*YOUR INSTRUCTIONS*.
Scan the data below and copy each line where "that" occurs.

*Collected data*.

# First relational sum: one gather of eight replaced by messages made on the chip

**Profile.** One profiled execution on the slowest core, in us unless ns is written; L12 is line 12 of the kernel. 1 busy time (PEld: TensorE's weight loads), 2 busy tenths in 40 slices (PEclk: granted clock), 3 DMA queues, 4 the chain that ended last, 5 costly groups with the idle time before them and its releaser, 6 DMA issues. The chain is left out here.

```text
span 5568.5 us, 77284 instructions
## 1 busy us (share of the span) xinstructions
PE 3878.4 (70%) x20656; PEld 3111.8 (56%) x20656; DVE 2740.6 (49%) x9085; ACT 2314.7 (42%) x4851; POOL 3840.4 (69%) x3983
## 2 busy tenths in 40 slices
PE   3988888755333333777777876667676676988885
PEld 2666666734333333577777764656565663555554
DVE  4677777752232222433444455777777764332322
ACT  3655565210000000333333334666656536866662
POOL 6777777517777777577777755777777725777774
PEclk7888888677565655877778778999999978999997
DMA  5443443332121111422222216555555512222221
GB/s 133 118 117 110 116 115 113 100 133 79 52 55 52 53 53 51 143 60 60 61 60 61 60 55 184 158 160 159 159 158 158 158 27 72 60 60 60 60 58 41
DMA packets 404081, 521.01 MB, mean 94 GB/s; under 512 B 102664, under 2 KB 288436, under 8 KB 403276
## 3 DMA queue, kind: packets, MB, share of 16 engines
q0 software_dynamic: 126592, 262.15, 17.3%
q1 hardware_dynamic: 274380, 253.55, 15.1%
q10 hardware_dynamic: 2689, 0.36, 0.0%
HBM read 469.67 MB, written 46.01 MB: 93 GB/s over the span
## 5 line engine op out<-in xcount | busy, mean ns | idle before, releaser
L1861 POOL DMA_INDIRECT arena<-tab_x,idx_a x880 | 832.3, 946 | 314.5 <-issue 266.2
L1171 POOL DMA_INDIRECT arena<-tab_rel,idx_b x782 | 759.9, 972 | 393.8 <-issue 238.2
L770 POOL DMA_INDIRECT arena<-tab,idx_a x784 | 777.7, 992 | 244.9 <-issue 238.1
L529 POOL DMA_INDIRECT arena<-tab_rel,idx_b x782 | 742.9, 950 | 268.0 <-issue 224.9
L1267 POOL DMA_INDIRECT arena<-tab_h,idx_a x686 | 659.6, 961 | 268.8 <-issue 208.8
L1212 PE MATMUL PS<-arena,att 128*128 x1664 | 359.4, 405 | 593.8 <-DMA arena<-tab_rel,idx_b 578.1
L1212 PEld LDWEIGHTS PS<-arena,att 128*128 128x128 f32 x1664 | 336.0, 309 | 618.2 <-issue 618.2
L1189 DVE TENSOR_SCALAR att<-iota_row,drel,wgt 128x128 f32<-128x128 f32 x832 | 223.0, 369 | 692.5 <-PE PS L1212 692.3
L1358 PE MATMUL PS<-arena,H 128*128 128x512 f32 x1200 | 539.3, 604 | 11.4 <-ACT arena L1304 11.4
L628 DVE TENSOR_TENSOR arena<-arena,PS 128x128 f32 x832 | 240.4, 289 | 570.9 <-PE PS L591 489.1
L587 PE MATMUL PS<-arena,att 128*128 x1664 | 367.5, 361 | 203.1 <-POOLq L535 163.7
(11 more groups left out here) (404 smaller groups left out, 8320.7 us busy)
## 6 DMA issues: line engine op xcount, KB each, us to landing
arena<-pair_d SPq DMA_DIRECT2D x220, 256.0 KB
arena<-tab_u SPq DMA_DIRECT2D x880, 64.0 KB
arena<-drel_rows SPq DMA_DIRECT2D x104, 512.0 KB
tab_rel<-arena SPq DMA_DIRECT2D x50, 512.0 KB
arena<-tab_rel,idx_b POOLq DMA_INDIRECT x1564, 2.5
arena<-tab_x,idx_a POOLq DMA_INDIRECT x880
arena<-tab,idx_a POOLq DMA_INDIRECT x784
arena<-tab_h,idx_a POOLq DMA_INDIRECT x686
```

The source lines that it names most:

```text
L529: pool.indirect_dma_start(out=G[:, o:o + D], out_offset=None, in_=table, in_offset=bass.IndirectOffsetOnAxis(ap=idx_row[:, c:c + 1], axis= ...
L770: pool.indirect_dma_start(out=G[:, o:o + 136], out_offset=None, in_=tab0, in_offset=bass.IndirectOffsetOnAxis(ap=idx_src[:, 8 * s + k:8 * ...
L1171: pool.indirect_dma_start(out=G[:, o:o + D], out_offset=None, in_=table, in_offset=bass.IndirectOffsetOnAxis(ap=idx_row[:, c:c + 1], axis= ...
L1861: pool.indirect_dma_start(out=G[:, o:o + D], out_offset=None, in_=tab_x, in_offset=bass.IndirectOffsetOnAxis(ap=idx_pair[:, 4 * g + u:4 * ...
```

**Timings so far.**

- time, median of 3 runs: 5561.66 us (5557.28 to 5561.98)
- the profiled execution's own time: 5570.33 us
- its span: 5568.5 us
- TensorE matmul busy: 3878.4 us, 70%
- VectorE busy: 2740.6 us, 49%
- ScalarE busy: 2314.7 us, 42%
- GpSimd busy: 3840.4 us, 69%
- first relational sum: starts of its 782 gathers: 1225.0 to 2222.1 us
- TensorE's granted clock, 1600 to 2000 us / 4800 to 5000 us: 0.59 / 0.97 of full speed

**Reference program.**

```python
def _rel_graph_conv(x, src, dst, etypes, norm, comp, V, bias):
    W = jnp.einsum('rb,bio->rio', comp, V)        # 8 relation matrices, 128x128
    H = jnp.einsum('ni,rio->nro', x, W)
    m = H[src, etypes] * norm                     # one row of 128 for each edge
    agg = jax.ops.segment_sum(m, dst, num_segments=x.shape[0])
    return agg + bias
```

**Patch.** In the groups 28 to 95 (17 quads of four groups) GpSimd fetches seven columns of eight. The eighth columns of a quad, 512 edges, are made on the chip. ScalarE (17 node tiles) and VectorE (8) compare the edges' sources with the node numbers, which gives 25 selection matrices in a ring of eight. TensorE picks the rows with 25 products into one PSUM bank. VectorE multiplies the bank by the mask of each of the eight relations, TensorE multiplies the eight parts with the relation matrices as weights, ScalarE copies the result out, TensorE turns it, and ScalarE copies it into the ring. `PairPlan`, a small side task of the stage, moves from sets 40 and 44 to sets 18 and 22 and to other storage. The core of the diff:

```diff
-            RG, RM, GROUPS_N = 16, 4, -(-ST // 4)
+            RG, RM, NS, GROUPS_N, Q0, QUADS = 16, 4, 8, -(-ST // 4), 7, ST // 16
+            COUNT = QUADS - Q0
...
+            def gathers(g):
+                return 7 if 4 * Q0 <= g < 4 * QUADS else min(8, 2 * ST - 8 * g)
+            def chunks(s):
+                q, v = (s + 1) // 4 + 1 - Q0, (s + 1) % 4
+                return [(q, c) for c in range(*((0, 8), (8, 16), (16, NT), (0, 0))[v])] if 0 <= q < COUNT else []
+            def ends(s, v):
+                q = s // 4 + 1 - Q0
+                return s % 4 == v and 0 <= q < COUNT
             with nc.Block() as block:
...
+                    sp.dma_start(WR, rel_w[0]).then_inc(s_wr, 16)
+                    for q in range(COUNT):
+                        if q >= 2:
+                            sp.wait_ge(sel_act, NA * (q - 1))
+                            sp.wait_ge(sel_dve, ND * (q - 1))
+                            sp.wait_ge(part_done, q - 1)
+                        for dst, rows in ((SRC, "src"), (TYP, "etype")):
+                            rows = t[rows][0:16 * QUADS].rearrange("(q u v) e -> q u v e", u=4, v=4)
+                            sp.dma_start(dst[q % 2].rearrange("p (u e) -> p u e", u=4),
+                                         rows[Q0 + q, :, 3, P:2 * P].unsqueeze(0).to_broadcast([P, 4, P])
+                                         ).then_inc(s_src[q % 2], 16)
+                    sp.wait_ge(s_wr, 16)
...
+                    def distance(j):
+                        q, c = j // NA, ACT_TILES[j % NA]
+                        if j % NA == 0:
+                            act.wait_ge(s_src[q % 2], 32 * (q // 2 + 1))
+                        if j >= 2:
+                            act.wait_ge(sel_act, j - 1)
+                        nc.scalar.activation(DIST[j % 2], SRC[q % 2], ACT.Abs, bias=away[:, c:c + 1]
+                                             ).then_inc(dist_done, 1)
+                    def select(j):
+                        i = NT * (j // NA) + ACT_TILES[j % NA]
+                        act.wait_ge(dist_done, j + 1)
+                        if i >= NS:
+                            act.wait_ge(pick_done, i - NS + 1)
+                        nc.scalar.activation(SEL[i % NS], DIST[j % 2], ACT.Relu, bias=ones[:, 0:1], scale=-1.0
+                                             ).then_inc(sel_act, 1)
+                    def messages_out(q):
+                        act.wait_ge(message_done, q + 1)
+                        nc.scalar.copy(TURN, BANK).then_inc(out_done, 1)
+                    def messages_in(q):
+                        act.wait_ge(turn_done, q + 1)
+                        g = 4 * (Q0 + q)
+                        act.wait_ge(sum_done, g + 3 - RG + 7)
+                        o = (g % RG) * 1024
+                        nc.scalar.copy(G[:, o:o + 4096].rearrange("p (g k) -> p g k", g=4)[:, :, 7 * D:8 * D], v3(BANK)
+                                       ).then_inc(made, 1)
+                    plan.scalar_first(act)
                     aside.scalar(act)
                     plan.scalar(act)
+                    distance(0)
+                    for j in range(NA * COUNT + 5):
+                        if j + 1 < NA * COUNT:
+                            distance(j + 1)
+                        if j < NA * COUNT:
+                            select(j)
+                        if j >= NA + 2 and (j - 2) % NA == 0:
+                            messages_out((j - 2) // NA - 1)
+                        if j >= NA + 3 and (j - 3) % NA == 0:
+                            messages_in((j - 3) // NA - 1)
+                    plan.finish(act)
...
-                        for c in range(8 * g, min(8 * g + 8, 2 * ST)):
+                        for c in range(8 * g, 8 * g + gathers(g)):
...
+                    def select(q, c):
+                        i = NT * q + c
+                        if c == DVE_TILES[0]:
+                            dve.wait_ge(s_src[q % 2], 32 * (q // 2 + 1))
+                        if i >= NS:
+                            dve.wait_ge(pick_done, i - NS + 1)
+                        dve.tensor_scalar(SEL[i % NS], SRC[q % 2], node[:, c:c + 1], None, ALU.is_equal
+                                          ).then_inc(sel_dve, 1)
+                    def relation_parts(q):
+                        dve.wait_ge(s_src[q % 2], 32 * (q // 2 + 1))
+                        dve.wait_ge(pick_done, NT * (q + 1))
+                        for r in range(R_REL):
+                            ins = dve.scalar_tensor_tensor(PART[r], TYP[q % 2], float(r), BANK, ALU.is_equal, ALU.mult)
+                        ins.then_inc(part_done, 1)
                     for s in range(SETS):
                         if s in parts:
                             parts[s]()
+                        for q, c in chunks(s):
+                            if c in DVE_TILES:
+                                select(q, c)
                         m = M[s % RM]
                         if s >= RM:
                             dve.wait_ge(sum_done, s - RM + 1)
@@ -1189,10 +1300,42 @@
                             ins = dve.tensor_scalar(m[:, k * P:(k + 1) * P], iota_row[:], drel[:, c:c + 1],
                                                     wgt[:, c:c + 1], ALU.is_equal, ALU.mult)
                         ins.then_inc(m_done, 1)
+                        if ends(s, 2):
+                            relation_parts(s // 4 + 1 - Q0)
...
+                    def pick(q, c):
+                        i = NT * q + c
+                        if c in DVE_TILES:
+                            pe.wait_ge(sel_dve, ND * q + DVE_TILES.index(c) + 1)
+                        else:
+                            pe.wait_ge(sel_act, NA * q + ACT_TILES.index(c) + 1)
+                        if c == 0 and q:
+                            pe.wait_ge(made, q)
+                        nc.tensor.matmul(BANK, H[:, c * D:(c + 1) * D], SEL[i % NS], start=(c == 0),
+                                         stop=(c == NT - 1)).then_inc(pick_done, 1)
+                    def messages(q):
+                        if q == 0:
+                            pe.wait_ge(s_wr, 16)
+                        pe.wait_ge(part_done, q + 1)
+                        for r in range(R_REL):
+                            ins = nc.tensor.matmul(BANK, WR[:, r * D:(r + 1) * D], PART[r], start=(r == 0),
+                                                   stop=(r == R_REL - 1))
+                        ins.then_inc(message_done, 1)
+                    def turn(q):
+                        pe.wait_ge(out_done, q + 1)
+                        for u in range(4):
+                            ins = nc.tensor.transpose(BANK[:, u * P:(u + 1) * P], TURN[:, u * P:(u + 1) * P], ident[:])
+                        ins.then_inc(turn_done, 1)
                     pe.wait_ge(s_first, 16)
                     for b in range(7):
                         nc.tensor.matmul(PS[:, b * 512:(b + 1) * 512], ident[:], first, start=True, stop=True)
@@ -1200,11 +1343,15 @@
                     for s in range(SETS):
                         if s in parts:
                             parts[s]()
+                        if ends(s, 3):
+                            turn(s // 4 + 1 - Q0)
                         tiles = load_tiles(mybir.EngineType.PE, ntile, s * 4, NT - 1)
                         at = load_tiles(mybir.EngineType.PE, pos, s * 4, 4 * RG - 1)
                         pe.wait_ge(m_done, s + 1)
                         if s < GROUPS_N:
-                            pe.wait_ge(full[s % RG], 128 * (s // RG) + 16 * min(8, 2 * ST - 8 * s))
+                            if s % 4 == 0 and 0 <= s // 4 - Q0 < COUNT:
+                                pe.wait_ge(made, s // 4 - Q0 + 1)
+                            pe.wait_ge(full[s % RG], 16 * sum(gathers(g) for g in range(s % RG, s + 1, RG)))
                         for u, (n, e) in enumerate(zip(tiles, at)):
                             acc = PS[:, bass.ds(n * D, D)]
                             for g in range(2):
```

*ANSWER BOX*.
**Profile.** One profiled execution on the slowest core, in us unless ns is written; L12 is line 12 of the kernel. 1 busy time (PEld: TensorE's weight loads), 2 busy tenths in 40 slices (PEclk: granted clock), 3 DMA queues, 4 the chain that ended last, 5 costly groups with the idle time before them and its releaser, 6 DMA issues. The chain is left out here.
The source lines that it names most:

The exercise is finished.